## WHAT NEEDS TO BE DONE:
Only the lines below starting at the one containing "zs[i][:, lo], nc.vector)" and ending at the one containing "zs[i][:, hi], t2[i])" belong in the answer, each copied exactly.

## STORED DATA:
☆ ☆ ☆ ☆ ☆ ☆ ☆

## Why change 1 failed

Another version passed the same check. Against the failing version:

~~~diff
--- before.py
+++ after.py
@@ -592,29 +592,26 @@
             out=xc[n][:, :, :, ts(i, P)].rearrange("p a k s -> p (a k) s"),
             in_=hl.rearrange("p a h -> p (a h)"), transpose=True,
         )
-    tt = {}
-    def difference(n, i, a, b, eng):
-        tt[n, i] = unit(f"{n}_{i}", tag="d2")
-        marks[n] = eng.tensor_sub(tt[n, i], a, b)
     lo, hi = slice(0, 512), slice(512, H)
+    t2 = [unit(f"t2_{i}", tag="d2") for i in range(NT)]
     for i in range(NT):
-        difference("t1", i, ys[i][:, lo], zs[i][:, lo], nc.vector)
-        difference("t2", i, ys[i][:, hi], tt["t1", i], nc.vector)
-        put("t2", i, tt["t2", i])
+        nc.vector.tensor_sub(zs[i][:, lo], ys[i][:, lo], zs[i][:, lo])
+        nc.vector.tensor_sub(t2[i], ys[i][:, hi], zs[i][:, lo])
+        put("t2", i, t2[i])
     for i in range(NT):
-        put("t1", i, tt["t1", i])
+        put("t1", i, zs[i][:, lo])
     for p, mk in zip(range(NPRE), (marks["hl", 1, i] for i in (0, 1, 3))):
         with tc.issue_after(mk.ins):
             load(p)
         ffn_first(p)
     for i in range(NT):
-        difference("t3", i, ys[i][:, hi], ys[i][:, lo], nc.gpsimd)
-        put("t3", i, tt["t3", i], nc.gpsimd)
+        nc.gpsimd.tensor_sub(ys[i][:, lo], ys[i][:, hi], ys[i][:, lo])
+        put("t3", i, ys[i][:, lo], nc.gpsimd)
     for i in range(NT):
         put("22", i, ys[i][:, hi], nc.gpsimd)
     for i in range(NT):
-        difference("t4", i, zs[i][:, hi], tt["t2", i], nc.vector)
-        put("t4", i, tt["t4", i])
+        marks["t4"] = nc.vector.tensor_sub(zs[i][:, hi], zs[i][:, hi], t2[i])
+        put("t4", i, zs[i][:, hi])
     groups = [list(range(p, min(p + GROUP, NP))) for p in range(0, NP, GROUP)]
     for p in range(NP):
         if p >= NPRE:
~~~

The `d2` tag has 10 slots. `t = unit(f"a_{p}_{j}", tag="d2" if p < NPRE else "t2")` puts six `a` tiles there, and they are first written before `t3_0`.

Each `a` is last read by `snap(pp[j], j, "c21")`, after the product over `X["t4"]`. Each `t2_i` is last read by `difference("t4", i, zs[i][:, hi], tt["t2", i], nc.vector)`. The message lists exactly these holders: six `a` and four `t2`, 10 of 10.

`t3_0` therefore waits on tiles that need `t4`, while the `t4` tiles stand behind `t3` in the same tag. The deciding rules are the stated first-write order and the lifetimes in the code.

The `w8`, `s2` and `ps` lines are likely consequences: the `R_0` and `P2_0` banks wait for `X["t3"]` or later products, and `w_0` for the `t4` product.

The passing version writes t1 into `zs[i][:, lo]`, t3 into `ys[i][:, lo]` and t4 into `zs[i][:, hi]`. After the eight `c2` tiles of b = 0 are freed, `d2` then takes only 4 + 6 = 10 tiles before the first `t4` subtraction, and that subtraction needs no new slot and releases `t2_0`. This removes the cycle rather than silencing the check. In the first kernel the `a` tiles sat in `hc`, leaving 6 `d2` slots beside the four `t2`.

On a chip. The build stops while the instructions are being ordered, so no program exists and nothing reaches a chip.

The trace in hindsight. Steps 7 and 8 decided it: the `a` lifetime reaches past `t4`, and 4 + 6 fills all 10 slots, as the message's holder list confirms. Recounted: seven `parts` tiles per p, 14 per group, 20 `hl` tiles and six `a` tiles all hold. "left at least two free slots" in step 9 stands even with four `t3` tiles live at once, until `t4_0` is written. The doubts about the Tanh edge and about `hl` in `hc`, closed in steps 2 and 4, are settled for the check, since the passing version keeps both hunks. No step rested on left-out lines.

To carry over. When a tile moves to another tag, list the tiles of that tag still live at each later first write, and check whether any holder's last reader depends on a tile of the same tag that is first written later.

☆ ☆ ☆ ☆ ☆ ☆ ☆

## OUTPUT OF THE TASK:
-        difference("t1", i, ys[i][:, lo], zs[i][:, lo], nc.vector)
-        difference("t2", i, ys[i][:, hi], tt["t1", i], nc.vector)
-        put("t2", i, tt["t2", i])
+        nc.vector.tensor_sub(zs[i][:, lo], ys[i][:, lo], zs[i][:, lo])
+        nc.vector.tensor_sub(t2[i], ys[i][:, hi], zs[i][:, lo])
+        put("t2", i, t2[i])
     for i in range(NT):
-        put("t1", i, tt["t1", i])
+        put("t1", i, zs[i][:, lo])
     for p, mk in zip(range(NPRE), (marks["hl", 1, i] for i in (0, 1, 3))):
         with tc.issue_after(mk.ins):
             load(p)
         ffn_first(p)
     for i in range(NT):
-        difference("t3", i, ys[i][:, hi], ys[i][:, lo], nc.gpsimd)
-        put("t3", i, tt["t3", i], nc.gpsimd)
+        nc.gpsimd.tensor_sub(ys[i][:, lo], ys[i][:, hi], ys[i][:, lo])
+        put("t3", i, ys[i][:, lo], nc.gpsimd)
     for i in range(NT):
         put("22", i, ys[i][:, hi], nc.gpsimd)
     for i in range(NT):
-        difference("t4", i, zs[i][:, hi], tt["t2", i], nc.vector)
-        put("t4", i, tt["t4", i])
+        marks["t4"] = nc.vector.tensor_sub(zs[i][:, hi], zs[i][:, hi], t2[i])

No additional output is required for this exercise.